Exercise: Each line below that contains the word "tiles" must be copied.
::: Data provided :::
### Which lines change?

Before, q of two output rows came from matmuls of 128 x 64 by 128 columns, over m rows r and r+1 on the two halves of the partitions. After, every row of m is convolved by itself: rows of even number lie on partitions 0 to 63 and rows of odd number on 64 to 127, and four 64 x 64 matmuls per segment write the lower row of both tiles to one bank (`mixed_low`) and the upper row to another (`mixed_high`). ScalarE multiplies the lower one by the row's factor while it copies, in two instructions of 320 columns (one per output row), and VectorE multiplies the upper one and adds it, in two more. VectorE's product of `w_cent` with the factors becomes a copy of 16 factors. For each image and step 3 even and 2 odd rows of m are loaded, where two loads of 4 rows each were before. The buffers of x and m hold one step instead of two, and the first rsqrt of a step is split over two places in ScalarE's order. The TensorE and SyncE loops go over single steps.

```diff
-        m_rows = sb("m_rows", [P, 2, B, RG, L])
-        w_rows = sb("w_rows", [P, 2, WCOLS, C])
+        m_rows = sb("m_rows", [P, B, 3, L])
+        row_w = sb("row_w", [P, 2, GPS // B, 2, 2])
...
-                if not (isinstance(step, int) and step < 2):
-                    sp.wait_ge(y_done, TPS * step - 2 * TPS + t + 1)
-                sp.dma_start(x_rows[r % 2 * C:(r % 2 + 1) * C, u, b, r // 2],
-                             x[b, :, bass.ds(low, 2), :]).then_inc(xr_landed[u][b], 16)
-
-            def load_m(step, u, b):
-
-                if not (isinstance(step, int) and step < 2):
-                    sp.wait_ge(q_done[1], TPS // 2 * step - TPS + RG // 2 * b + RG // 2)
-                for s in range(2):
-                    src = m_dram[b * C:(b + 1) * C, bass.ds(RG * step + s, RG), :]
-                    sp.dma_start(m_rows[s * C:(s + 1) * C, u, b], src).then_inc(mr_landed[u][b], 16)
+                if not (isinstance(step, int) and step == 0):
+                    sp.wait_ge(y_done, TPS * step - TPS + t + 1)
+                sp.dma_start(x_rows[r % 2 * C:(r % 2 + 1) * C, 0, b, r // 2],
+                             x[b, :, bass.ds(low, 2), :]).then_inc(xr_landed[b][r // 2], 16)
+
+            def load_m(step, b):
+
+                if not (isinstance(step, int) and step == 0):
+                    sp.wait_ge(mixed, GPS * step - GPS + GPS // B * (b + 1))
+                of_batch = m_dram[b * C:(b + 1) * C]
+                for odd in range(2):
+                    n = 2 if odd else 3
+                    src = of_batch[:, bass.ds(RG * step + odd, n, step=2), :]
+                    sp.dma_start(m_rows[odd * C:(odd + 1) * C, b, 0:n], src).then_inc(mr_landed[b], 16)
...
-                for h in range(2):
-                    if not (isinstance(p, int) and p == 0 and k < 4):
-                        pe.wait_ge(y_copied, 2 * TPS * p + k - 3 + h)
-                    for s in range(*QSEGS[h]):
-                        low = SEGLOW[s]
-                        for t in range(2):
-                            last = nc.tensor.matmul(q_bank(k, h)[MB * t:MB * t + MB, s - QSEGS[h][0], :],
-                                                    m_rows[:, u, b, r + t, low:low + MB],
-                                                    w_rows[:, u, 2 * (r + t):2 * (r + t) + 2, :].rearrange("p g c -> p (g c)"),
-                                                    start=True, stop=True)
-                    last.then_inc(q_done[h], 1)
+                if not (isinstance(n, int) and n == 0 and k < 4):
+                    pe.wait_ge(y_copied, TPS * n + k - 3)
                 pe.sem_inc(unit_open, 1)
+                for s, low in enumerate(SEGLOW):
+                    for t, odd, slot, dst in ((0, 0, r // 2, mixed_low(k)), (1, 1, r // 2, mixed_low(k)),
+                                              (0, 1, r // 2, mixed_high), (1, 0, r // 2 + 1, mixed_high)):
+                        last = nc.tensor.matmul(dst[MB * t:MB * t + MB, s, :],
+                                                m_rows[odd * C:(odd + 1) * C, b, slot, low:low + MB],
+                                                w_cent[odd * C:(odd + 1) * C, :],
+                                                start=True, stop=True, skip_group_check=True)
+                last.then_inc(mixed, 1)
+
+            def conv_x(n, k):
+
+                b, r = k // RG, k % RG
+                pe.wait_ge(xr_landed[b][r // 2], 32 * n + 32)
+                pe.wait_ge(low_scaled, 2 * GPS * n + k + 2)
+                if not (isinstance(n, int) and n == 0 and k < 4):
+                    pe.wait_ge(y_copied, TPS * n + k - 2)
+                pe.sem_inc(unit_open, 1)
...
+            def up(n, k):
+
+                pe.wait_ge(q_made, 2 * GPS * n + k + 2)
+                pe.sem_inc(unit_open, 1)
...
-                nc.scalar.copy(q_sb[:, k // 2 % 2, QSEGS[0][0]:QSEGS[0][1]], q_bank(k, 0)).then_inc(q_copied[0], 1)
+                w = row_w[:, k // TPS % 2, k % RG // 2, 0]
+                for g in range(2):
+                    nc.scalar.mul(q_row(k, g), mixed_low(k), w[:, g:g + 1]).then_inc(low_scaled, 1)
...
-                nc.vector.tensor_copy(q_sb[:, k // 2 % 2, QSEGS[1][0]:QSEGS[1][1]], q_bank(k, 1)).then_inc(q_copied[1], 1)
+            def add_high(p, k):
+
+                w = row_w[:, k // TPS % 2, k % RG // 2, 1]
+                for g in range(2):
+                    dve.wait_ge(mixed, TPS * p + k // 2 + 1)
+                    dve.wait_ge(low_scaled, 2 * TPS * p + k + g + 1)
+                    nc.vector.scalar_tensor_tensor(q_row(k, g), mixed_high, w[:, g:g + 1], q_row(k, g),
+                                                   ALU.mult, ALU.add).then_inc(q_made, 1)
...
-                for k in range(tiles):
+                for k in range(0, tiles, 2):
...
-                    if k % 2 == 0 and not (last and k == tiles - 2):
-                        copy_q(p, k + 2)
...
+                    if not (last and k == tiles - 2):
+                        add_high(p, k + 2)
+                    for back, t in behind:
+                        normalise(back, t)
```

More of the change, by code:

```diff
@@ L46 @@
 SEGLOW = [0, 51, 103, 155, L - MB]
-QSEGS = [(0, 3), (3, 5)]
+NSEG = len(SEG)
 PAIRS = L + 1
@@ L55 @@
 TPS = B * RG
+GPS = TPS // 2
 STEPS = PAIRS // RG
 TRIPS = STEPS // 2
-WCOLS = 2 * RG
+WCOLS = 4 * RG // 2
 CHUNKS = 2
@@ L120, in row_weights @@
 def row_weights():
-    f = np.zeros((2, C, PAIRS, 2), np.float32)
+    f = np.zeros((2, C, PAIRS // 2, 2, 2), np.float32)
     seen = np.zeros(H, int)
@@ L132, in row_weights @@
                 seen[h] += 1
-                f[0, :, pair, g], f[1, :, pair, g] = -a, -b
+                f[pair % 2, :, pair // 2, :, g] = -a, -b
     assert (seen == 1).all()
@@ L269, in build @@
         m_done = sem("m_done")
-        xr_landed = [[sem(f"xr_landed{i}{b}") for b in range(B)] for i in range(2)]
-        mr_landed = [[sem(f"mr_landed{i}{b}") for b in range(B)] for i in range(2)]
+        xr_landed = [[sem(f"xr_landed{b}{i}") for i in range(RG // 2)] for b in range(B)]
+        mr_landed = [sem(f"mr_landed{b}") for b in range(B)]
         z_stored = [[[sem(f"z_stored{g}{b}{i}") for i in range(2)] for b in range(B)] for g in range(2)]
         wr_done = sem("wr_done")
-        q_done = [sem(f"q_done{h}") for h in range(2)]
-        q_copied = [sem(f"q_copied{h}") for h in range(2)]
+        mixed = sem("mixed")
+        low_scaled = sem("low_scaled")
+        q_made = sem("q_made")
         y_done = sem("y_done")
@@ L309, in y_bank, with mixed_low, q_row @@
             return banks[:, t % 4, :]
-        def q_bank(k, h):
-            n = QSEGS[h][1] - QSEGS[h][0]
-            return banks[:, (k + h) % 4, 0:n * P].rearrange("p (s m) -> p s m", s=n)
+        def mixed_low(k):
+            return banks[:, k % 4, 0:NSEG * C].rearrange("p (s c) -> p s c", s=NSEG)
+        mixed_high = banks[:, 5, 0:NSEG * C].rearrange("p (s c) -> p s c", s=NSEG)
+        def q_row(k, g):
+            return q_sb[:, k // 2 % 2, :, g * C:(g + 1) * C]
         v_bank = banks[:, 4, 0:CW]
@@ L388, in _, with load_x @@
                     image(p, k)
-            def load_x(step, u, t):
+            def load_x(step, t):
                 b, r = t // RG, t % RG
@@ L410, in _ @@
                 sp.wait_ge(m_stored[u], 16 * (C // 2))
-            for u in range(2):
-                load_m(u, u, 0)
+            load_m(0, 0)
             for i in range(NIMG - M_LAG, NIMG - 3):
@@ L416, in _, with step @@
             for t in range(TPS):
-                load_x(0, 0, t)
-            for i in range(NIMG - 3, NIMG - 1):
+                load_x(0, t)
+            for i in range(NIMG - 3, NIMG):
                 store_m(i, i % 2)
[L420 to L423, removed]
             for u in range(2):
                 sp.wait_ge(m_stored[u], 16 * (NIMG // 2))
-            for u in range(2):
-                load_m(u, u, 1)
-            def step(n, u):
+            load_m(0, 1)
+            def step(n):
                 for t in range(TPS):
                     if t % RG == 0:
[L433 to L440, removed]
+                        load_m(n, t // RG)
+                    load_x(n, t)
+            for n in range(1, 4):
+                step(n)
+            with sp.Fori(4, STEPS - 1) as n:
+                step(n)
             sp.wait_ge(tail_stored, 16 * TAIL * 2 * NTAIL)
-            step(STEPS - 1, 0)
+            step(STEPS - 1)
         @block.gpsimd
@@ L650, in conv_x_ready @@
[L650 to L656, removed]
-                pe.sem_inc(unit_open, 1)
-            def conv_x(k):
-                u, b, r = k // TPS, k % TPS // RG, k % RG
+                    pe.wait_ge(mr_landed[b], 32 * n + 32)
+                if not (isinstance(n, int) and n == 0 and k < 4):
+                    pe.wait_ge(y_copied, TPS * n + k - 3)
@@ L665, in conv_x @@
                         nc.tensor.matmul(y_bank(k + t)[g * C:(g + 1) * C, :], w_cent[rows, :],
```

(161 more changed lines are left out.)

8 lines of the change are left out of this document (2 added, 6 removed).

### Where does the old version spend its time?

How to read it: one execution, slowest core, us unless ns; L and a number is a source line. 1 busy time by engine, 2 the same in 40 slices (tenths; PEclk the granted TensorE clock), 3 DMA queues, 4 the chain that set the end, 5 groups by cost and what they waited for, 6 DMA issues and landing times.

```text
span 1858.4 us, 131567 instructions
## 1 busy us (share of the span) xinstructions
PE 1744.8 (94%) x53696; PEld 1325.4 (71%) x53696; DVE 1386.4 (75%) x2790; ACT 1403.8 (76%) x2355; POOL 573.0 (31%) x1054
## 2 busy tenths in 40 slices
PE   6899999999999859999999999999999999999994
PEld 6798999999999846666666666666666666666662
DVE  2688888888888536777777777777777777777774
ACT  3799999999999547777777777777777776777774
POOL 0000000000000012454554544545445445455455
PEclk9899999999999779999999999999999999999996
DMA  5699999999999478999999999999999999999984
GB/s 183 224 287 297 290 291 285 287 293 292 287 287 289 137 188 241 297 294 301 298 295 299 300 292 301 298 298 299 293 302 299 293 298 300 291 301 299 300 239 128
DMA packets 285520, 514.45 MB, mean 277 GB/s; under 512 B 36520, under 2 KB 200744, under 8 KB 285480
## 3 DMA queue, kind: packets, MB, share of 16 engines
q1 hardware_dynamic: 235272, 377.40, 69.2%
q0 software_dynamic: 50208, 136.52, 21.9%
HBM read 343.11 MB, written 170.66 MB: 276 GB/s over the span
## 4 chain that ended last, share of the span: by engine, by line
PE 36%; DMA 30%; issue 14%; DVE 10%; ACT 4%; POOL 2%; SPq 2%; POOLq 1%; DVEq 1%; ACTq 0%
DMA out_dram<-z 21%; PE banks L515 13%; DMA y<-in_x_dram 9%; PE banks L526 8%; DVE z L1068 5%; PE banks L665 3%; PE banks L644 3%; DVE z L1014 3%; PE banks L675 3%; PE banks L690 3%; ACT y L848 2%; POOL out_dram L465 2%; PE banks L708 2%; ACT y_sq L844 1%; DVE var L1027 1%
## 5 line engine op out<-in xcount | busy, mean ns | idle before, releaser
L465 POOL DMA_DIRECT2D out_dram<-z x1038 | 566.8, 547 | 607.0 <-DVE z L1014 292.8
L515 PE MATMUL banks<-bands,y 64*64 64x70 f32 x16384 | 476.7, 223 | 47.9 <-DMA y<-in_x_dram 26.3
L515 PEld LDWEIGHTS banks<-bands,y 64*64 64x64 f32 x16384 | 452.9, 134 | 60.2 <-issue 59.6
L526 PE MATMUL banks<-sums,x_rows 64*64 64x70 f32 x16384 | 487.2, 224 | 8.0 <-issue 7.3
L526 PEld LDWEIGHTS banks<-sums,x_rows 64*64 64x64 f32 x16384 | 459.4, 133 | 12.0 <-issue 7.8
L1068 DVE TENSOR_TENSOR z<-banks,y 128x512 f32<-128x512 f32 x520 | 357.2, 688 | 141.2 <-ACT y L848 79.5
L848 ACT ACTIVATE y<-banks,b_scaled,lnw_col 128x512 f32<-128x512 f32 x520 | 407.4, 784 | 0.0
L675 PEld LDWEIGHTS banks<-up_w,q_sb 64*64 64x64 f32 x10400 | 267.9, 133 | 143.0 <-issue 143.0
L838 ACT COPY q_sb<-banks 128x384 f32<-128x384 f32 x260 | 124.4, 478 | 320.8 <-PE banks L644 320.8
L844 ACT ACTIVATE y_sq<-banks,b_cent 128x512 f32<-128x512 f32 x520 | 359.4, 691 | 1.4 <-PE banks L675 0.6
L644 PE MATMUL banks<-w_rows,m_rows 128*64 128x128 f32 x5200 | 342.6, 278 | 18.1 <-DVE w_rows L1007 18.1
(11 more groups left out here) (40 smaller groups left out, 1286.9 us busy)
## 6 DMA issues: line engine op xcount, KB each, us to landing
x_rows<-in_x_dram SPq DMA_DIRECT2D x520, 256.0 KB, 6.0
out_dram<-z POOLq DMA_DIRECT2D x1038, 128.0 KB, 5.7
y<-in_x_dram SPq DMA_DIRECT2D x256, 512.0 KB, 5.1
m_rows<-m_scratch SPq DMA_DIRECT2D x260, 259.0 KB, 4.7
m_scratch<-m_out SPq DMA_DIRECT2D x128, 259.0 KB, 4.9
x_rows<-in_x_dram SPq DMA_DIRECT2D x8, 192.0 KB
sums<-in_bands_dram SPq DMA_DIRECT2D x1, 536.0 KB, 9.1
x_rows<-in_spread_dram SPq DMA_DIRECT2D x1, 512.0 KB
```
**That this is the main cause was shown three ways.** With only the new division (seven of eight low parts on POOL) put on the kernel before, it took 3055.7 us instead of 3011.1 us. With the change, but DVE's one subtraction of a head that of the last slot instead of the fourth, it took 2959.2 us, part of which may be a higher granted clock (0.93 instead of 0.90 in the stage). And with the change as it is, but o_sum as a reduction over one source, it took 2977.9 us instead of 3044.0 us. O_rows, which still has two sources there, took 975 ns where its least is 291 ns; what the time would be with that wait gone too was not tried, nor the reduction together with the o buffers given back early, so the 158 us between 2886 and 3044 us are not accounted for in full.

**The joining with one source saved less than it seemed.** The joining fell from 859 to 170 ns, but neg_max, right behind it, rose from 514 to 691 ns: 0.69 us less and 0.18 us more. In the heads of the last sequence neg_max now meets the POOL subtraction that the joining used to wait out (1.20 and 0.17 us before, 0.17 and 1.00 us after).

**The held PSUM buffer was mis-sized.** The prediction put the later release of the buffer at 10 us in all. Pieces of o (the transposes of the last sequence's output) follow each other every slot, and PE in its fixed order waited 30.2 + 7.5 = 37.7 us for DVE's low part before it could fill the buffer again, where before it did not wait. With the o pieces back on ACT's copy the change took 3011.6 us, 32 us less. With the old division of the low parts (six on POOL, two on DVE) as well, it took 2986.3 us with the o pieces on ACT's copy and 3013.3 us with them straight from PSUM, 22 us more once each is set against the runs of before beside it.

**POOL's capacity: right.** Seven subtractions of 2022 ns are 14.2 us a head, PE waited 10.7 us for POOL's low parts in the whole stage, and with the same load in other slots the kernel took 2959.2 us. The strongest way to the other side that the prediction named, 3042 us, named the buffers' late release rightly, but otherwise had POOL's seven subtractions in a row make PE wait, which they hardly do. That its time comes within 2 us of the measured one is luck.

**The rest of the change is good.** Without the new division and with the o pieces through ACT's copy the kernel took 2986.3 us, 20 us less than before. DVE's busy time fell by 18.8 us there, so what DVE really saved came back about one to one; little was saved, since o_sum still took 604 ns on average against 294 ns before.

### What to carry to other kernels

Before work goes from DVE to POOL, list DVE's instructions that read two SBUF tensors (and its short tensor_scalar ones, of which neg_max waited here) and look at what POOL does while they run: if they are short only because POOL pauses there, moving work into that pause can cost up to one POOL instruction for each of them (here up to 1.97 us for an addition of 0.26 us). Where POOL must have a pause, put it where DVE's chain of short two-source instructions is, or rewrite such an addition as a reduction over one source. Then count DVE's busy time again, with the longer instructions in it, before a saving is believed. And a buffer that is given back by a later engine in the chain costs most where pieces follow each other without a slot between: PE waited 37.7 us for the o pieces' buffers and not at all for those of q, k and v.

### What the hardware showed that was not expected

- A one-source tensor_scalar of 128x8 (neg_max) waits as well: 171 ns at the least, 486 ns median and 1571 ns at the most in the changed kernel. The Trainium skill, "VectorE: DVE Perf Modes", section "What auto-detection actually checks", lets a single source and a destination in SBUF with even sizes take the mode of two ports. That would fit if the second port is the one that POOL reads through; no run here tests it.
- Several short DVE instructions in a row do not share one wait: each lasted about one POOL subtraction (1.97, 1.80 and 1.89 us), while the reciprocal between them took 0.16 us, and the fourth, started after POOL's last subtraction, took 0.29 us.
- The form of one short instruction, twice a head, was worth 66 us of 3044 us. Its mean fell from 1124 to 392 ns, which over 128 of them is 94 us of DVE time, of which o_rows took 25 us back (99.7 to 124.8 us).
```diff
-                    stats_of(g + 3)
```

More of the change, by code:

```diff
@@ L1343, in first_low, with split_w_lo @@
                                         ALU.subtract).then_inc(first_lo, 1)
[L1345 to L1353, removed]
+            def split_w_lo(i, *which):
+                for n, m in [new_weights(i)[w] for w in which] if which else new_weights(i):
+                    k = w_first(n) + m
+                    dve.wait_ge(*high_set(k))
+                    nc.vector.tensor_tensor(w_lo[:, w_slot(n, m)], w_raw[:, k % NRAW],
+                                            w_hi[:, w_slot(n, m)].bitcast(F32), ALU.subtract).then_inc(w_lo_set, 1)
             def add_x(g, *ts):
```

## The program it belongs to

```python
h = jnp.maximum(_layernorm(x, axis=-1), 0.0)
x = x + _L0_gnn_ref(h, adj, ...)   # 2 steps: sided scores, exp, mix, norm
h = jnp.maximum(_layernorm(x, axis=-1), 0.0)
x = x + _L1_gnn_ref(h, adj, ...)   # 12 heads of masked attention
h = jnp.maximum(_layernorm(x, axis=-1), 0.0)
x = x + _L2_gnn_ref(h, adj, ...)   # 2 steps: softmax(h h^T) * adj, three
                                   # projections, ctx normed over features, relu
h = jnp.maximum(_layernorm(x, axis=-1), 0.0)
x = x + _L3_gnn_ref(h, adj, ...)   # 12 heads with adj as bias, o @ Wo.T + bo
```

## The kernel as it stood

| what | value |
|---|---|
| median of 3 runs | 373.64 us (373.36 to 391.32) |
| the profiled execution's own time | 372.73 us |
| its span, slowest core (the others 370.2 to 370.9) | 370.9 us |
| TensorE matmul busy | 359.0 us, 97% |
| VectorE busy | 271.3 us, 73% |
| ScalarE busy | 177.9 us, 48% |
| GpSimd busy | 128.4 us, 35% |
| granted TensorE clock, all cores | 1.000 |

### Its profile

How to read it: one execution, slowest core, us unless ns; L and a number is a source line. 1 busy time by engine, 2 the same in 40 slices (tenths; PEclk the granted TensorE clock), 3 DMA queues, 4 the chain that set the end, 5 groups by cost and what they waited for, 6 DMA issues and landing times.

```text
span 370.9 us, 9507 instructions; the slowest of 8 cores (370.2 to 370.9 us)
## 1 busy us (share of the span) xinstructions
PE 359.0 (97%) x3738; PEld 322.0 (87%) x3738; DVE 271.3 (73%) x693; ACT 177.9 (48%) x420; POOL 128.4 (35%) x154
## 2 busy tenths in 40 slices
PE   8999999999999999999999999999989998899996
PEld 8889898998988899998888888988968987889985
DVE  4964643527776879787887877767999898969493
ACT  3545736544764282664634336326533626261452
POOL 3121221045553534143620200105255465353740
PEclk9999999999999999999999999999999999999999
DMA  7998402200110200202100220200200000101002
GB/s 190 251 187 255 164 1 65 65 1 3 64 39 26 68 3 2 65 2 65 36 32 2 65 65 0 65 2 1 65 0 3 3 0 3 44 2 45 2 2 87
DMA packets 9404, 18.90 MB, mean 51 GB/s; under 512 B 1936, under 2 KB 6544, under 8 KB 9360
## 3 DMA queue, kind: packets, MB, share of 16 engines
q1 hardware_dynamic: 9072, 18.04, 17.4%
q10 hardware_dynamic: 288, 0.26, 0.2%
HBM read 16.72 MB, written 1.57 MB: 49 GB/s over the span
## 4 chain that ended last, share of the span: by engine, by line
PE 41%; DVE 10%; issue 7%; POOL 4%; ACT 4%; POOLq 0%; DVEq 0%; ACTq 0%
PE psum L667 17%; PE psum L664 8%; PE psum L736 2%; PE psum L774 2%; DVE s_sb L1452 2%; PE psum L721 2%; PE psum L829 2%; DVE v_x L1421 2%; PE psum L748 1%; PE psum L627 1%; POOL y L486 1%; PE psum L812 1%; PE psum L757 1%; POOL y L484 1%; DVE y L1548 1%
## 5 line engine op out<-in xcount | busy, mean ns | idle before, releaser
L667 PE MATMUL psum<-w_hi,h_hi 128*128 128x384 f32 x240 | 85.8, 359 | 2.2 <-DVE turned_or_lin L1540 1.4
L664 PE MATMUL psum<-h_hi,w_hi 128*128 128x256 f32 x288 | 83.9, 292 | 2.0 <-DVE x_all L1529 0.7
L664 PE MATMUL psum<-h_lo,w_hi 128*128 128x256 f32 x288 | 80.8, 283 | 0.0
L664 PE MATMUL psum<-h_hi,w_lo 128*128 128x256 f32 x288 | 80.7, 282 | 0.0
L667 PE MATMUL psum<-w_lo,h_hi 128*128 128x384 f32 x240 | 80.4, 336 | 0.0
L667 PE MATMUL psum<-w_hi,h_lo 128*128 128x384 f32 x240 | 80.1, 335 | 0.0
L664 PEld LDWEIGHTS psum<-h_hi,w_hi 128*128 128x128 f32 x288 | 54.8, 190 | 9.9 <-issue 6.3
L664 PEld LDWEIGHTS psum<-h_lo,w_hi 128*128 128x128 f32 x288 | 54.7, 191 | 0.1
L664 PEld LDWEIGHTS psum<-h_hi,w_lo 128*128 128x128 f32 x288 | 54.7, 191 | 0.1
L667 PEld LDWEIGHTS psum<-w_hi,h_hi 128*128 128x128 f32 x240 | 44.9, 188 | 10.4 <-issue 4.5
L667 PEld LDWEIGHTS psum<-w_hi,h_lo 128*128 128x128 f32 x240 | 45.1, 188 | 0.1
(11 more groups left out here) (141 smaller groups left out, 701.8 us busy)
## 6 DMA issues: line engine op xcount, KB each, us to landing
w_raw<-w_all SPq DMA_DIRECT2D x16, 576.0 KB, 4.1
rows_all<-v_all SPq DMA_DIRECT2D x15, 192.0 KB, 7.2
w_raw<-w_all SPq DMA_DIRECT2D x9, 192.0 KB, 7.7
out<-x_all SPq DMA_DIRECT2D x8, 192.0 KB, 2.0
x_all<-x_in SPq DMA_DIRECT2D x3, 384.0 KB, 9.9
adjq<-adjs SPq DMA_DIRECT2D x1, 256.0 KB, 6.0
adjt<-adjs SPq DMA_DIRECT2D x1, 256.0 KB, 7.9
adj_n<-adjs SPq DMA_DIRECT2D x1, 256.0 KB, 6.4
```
:::
Answer section:
Before, q of two output rows came from matmuls of 128 x 64 by 128 columns, over m rows r and r+1 on the two halves of the partitions. After, every row of m is convolved by itself: rows of even number lie on partitions 0 to 63 and rows of odd number on 64 to 127, and four 64 x 64 matmuls per segment write the lower row of both tiles to one bank (`mixed_low`) and the upper row to another (`mixed_high`). ScalarE multiplies the lower one by the row's factor while it copies, in two instructions of 320 columns (one per output row), and VectorE multiplies the upper one and adds it, in two more. VectorE's product of `w_cent` with the factors becomes a copy of 16 factors. For each image and step 3 even and 2 odd rows of m are loaded, where two loads of 4 rows each were before. The buffers of x and m hold one step instead of two, and the first rsqrt of a step is split over two places in ScalarE's order. The TensorE and SyncE loops go over single steps.
-                for k in range(tiles):
+                for k in range(0, tiles, 2):
-                    if k % 2 == 0 and not (last and k == tiles - 2):
+                    if not (last and k == tiles - 2):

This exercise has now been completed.